→ **EXERCISE BRIEF**:
Produce word for word the lines of the data below running from the one that has "import concourse.bacc as bacc" to the one that has "in_maps = []", inclusive, and no others.

** Opening RECORDS FOR THIS EXERCISE block **

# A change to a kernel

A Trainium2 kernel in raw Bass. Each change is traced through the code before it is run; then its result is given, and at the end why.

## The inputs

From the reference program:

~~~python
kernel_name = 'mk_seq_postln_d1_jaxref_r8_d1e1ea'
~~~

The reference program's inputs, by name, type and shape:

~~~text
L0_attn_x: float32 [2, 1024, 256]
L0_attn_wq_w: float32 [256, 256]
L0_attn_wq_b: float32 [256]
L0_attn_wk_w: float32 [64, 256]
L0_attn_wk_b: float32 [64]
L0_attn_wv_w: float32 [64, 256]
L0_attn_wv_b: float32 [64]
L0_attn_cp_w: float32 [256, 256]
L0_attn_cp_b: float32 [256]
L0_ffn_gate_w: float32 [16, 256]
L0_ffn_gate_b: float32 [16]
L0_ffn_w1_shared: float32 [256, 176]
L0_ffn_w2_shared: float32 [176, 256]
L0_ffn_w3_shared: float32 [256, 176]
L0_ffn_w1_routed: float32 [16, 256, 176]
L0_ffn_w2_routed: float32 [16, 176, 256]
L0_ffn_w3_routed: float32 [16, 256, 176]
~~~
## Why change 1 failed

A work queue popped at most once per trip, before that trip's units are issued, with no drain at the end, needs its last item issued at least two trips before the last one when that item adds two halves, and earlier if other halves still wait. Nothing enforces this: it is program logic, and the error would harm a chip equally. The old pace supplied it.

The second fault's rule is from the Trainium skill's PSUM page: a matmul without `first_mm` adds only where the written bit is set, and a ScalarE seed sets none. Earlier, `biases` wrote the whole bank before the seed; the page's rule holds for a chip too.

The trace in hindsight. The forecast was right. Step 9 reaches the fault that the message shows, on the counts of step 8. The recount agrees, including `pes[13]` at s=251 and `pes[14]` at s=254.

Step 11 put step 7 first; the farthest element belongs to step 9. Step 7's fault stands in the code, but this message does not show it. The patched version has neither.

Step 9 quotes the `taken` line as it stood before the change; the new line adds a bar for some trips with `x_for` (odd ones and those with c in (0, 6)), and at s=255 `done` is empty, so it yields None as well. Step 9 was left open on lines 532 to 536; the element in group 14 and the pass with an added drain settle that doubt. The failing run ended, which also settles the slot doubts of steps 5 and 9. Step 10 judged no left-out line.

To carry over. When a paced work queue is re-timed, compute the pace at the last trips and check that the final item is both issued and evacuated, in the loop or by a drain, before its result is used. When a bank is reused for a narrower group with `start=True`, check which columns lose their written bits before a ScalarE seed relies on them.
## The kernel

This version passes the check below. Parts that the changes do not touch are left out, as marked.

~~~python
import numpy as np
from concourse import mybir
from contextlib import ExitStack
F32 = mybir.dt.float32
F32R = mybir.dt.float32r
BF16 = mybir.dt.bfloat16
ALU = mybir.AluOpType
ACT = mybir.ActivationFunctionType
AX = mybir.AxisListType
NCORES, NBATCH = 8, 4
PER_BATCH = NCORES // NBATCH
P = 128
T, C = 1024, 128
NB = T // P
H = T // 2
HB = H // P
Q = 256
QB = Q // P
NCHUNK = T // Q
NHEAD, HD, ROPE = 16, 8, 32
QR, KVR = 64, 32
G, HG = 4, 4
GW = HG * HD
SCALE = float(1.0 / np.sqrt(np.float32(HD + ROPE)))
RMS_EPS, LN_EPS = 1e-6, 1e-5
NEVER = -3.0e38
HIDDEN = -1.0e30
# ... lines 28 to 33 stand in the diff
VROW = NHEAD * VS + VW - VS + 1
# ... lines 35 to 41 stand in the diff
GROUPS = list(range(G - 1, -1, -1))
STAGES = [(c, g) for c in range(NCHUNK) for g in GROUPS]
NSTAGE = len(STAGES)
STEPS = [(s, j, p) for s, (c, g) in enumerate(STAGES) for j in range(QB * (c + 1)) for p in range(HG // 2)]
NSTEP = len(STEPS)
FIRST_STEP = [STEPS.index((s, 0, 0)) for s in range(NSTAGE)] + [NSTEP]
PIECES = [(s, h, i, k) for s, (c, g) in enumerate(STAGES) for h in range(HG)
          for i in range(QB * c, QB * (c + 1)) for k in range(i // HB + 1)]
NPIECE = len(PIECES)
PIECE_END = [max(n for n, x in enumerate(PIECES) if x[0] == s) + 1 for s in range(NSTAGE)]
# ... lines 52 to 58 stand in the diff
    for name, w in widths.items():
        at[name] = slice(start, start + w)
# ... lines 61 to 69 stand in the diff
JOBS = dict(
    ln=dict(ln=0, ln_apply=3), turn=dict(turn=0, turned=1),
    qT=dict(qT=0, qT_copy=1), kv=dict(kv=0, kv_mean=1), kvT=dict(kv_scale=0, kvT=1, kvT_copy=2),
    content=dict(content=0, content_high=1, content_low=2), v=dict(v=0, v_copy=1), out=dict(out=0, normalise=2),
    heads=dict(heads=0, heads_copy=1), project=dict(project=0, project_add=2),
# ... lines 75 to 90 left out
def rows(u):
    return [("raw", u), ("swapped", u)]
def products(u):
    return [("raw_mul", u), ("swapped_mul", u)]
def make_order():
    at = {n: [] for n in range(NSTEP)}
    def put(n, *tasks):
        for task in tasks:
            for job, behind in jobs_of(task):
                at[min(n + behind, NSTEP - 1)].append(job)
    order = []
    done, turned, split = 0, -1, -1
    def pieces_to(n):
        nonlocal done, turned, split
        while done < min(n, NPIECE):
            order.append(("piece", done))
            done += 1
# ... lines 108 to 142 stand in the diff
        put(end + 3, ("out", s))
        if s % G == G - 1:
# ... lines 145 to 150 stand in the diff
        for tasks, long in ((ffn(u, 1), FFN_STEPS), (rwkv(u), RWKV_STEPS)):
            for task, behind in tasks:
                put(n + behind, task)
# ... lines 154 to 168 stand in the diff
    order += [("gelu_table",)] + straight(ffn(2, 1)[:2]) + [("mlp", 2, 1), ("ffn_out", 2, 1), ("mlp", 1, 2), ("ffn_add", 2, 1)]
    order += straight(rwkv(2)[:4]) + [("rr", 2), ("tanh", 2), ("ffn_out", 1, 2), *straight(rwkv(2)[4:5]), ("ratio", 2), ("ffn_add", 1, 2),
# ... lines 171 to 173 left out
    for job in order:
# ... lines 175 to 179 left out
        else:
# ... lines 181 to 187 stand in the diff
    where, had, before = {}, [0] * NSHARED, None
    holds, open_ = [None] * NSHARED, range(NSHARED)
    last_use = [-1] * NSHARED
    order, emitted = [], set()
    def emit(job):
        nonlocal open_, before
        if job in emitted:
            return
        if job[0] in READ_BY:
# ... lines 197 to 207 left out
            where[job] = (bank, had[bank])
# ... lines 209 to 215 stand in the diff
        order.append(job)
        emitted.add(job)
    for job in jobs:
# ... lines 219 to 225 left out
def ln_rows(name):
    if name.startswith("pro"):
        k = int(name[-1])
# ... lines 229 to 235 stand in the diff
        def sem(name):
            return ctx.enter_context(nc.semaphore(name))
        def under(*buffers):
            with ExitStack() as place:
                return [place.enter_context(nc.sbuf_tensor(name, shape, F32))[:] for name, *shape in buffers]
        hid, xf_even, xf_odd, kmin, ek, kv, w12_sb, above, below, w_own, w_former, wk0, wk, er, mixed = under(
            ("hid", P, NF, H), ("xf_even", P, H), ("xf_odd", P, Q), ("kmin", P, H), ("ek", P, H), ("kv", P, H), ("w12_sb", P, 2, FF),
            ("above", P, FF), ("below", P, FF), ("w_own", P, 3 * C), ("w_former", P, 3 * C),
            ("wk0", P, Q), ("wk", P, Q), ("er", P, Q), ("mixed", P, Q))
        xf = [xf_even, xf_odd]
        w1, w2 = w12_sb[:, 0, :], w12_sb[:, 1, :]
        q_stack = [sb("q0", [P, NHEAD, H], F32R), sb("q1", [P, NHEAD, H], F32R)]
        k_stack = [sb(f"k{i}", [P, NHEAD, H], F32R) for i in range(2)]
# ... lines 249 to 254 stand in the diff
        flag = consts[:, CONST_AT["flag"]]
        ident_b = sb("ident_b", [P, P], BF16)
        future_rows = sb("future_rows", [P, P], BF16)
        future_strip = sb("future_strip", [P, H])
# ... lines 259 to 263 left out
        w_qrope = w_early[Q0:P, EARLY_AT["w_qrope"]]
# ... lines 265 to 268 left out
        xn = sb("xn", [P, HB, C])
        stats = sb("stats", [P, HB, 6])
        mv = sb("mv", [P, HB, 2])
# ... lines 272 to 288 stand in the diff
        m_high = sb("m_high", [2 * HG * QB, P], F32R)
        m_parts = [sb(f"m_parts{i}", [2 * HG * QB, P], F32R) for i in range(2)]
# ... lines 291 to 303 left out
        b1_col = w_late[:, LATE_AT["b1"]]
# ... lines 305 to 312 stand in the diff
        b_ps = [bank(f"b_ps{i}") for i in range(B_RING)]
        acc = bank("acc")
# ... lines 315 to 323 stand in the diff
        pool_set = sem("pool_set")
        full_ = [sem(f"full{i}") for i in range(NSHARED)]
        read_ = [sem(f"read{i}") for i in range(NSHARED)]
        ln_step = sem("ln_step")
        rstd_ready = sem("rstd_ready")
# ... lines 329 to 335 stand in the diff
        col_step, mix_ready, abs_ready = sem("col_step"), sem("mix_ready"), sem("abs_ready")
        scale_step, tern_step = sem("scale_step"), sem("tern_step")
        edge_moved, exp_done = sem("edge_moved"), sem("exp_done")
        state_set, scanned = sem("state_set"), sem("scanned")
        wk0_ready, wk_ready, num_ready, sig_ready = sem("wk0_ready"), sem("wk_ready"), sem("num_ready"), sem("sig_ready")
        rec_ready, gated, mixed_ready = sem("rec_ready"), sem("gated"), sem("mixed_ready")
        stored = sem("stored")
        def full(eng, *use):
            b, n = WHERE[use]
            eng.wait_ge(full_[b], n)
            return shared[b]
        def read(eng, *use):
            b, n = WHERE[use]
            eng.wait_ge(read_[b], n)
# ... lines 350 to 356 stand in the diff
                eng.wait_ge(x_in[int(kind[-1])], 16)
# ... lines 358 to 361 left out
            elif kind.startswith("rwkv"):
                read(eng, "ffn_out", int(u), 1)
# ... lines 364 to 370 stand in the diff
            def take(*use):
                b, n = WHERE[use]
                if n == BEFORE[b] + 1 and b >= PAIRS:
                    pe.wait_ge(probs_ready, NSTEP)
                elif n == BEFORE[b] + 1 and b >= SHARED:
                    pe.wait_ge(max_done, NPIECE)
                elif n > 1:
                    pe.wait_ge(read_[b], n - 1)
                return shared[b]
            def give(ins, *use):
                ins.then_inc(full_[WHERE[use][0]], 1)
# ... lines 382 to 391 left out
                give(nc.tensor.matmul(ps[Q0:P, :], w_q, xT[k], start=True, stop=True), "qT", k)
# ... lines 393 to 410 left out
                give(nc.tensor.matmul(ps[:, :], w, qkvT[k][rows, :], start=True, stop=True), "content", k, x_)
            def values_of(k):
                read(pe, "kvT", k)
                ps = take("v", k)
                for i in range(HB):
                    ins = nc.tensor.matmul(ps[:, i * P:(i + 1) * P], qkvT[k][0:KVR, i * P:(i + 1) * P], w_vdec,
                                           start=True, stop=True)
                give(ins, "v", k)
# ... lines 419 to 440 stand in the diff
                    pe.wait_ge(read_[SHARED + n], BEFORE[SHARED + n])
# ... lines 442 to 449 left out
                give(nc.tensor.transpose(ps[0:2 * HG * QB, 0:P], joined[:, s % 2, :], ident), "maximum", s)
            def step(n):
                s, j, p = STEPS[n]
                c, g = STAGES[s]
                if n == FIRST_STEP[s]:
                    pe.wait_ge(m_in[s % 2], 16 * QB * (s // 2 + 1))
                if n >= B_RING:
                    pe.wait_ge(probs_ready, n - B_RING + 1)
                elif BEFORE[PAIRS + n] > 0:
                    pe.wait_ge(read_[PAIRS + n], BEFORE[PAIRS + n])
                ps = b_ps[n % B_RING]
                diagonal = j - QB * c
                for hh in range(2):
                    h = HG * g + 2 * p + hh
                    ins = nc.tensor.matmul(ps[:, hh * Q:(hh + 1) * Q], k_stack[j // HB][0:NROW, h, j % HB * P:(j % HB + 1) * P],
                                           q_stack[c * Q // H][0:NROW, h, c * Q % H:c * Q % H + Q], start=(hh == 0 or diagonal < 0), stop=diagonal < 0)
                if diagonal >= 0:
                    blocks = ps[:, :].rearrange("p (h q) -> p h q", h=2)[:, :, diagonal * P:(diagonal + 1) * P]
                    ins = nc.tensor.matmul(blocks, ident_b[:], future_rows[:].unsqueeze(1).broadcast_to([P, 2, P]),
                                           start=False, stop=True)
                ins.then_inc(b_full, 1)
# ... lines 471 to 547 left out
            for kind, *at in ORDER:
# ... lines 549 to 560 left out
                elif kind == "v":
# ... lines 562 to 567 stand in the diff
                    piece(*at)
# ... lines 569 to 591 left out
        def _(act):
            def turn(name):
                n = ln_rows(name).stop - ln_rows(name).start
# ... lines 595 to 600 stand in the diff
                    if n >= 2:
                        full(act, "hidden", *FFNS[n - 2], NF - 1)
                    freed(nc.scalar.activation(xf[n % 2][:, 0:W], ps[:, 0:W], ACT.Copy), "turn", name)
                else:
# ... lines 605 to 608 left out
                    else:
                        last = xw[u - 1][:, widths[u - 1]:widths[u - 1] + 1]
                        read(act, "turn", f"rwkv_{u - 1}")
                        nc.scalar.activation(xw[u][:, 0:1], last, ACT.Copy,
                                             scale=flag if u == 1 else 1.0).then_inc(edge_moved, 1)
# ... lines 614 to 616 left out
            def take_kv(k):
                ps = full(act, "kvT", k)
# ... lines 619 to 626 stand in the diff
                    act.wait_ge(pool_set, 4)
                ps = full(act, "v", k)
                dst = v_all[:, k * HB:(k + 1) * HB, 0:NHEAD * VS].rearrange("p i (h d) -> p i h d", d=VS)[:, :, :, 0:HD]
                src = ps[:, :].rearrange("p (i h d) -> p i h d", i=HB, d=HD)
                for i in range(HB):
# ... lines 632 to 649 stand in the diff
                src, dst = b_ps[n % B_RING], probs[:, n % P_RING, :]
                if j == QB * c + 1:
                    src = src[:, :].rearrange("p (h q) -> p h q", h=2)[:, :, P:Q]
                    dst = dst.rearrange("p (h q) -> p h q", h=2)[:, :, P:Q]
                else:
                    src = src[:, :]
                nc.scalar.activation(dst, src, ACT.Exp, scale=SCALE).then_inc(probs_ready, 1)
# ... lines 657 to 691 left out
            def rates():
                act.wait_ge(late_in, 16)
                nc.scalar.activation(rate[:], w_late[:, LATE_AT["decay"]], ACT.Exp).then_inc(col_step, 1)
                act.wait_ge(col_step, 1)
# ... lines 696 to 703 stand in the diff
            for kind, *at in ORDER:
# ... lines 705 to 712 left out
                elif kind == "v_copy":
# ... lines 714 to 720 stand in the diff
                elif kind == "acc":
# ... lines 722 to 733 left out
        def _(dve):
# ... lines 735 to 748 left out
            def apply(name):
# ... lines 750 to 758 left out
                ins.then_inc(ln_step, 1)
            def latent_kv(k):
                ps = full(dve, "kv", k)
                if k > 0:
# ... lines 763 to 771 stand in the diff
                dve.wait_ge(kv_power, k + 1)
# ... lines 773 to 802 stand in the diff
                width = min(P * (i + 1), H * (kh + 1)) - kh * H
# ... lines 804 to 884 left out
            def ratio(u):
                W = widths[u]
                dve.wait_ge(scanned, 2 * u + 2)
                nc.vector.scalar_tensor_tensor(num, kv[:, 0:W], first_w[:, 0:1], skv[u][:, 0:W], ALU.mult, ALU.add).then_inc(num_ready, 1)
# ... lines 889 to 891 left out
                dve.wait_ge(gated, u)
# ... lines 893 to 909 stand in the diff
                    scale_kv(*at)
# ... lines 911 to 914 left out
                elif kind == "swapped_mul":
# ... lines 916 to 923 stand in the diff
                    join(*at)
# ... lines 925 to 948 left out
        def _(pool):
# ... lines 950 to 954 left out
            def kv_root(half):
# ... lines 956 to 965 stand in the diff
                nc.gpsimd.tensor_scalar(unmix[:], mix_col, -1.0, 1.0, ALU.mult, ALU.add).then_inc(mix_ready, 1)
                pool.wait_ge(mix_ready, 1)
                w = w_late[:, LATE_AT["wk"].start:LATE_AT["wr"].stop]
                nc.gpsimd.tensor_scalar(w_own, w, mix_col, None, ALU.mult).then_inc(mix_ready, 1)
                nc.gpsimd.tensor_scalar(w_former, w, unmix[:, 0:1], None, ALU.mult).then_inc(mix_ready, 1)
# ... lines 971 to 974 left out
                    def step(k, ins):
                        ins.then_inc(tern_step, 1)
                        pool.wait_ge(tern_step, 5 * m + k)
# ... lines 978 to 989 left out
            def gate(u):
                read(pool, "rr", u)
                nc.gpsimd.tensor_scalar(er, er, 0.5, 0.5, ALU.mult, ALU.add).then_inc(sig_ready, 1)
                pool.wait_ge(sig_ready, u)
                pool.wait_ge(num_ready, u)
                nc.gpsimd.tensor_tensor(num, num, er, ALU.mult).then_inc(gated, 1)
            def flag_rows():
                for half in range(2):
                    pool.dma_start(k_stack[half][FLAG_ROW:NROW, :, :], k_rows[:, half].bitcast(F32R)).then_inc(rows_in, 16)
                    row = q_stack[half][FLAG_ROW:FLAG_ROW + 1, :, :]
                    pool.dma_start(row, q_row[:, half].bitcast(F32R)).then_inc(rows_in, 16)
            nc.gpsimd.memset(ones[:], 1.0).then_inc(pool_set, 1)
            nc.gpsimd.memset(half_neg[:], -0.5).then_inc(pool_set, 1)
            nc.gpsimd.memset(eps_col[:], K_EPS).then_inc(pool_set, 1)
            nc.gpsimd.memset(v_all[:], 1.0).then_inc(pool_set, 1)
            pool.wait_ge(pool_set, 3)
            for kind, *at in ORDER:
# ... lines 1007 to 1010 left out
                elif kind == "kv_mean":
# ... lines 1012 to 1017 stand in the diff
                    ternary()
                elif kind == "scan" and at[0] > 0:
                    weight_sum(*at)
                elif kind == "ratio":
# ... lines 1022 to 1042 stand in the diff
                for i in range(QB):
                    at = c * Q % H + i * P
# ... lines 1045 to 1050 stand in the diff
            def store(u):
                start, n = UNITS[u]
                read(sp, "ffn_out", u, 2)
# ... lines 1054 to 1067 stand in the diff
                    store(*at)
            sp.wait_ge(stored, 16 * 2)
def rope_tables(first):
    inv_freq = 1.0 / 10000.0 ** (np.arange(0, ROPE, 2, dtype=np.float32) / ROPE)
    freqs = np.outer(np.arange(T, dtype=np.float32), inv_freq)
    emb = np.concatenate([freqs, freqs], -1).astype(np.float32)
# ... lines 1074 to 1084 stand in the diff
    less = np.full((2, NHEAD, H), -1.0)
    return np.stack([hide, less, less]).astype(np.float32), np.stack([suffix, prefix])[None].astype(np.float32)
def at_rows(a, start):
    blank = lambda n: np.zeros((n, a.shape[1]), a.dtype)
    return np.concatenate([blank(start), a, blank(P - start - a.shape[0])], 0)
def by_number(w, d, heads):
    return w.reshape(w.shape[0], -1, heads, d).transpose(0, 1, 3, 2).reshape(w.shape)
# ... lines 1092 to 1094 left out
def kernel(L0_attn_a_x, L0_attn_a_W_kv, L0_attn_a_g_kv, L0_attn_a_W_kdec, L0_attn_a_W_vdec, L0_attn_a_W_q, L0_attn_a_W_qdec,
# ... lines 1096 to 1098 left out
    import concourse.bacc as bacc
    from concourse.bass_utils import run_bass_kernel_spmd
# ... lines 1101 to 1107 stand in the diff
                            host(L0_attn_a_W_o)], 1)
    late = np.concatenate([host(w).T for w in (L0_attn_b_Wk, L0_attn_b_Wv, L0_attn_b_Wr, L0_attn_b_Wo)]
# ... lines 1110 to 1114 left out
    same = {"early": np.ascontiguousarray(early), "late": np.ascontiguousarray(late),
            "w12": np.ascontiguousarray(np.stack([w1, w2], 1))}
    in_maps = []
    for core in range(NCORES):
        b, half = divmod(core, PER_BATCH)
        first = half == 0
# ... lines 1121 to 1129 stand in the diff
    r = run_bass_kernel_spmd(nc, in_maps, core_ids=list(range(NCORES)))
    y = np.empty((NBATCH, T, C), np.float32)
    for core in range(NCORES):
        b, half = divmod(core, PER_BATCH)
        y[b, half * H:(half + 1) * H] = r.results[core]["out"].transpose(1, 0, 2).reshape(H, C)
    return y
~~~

** Closing RECORDS FOR THIS EXERCISE block **

→ **RESULT OF THIS EXERCISE**:
    import concourse.bacc as bacc
    from concourse.bass_utils import run_bass_kernel_spmd
# ... lines 1101 to 1107 stand in the diff
                            host(L0_attn_a_W_o)], 1)
    late = np.concatenate([host(w).T for w in (L0_attn_b_Wk, L0_attn_b_Wv, L0_attn_b_Wr, L0_attn_b_Wo)]
# ... lines 1110 to 1114 left out
    same = {"early": np.ascontiguousarray(early), "late": np.ascontiguousarray(late),
            "w12": np.ascontiguousarray(np.stack([w1, w2], 1))}
    in_maps = []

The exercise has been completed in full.